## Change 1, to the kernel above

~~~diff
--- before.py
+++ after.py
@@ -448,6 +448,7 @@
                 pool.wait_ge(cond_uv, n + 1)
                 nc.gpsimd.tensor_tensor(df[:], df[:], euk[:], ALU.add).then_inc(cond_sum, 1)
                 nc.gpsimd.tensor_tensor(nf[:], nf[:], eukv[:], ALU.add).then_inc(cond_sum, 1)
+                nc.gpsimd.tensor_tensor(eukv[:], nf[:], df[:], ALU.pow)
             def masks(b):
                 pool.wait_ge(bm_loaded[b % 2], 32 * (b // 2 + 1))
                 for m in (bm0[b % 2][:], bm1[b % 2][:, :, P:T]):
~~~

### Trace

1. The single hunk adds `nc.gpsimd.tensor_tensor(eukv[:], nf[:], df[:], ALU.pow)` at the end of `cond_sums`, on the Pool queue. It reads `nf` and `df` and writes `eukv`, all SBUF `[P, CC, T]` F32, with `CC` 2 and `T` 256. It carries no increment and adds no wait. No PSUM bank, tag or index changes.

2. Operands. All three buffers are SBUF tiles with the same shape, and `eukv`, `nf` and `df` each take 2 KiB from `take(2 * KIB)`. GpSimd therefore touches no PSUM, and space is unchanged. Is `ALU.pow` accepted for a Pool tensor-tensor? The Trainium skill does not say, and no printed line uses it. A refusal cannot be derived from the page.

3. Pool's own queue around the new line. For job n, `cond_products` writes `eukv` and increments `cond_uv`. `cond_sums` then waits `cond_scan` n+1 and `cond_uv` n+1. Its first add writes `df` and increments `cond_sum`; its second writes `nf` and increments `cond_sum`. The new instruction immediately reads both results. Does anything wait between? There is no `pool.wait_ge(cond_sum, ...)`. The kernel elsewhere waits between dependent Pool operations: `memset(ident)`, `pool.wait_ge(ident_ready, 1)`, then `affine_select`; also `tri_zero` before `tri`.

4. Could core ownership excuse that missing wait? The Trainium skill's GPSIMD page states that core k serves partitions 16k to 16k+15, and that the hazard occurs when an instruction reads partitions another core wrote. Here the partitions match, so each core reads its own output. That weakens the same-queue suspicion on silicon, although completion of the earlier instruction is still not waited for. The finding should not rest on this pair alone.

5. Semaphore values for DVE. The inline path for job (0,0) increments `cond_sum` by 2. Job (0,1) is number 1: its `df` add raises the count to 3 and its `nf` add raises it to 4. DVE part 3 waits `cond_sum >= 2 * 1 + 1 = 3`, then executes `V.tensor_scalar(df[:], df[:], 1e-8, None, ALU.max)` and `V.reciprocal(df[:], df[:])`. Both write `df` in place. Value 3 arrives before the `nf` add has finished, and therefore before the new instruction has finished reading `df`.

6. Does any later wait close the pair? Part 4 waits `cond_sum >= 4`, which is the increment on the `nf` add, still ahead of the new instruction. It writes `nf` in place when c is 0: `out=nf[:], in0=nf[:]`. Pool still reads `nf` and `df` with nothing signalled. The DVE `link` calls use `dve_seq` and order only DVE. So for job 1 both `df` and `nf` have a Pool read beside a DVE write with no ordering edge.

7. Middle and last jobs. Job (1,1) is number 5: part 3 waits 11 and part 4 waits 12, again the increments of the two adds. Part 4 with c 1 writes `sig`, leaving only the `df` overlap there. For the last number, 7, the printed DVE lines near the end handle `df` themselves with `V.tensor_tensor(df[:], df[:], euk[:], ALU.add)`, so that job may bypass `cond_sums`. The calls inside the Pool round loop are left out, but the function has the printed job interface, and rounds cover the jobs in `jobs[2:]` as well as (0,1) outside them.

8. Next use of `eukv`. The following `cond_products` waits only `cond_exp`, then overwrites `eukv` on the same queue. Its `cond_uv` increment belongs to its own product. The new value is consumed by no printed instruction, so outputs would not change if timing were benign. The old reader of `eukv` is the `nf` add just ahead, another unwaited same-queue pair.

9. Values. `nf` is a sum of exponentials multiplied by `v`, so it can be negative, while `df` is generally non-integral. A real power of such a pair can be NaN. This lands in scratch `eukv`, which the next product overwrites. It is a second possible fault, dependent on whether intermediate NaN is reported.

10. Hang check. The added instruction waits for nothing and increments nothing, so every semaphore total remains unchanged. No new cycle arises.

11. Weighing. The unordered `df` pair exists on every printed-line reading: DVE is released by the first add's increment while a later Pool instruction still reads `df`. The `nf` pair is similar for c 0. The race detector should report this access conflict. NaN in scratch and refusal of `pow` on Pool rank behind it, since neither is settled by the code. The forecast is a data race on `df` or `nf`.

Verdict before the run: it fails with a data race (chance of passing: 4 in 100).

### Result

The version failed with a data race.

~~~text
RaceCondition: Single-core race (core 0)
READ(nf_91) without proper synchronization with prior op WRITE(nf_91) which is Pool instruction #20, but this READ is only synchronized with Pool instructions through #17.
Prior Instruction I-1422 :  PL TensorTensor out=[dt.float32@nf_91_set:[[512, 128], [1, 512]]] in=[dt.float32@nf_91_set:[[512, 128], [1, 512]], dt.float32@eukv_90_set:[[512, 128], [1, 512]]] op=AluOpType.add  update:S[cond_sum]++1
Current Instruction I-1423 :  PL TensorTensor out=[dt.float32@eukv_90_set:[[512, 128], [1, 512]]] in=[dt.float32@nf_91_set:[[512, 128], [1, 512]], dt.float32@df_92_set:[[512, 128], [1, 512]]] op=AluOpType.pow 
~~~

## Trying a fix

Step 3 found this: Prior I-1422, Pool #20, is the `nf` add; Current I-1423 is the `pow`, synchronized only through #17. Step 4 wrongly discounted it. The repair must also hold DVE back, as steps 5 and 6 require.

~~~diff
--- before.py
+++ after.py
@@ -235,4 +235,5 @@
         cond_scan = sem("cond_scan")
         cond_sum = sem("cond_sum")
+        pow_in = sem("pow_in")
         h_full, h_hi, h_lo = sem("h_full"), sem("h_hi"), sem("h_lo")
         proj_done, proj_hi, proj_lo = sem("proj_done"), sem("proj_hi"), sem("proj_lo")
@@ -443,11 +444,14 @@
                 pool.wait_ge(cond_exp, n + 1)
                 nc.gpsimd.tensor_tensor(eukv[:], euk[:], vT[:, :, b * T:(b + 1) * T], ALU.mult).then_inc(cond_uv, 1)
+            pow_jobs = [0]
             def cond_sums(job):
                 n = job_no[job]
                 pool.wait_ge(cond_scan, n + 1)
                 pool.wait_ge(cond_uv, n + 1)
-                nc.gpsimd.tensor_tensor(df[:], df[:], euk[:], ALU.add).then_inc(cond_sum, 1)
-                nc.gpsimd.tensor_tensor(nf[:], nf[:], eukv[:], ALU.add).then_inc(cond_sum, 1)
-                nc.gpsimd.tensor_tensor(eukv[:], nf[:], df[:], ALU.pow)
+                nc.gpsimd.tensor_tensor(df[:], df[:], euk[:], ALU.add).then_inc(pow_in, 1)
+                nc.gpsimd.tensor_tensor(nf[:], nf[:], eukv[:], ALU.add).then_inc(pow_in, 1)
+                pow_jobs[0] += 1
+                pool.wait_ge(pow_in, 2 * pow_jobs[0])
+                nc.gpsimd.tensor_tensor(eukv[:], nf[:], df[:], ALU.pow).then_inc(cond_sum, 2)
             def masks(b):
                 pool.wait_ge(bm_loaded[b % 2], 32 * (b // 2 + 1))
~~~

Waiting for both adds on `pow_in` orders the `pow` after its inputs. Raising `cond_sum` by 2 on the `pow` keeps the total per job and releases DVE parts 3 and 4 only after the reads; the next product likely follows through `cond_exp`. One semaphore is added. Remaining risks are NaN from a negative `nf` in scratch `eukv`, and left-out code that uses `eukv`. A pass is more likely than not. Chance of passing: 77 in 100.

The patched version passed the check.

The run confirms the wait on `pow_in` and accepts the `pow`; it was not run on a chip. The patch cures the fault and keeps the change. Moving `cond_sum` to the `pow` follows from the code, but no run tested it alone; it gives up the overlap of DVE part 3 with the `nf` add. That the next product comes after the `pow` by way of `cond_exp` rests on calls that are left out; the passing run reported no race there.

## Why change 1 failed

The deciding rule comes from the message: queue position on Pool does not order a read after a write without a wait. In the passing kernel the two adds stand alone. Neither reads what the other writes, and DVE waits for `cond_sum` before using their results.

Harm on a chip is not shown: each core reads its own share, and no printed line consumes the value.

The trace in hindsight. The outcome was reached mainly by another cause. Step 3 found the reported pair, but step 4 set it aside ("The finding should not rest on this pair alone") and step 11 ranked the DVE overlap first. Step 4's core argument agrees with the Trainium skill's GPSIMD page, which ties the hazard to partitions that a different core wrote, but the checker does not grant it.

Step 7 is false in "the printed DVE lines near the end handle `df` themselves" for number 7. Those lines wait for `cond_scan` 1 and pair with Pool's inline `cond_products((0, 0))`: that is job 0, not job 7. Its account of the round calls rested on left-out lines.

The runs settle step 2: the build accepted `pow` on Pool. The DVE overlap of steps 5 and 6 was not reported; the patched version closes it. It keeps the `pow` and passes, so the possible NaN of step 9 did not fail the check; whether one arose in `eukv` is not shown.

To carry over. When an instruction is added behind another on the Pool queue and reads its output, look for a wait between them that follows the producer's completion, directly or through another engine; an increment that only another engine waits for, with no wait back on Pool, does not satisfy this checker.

### WHAT YOU HAVE TO DO
Beginning with the line above that contains "-235,4 +235,5 @@", copy each line exactly up to and including the line that contains "-443,11 +444,14 @@", and go no further.

### WORKED SOLUTION
@@ -235,4 +235,5 @@
         cond_scan = sem("cond_scan")
         cond_sum = sem("cond_sum")
+        pow_in = sem("pow_in")
         h_full, h_hi, h_lo = sem("h_full"), sem("h_hi"), sem("h_lo")
         proj_done, proj_hi, proj_lo = sem("proj_done"), sem("proj_hi"), sem("proj_lo")
@@ -443,11 +444,14 @@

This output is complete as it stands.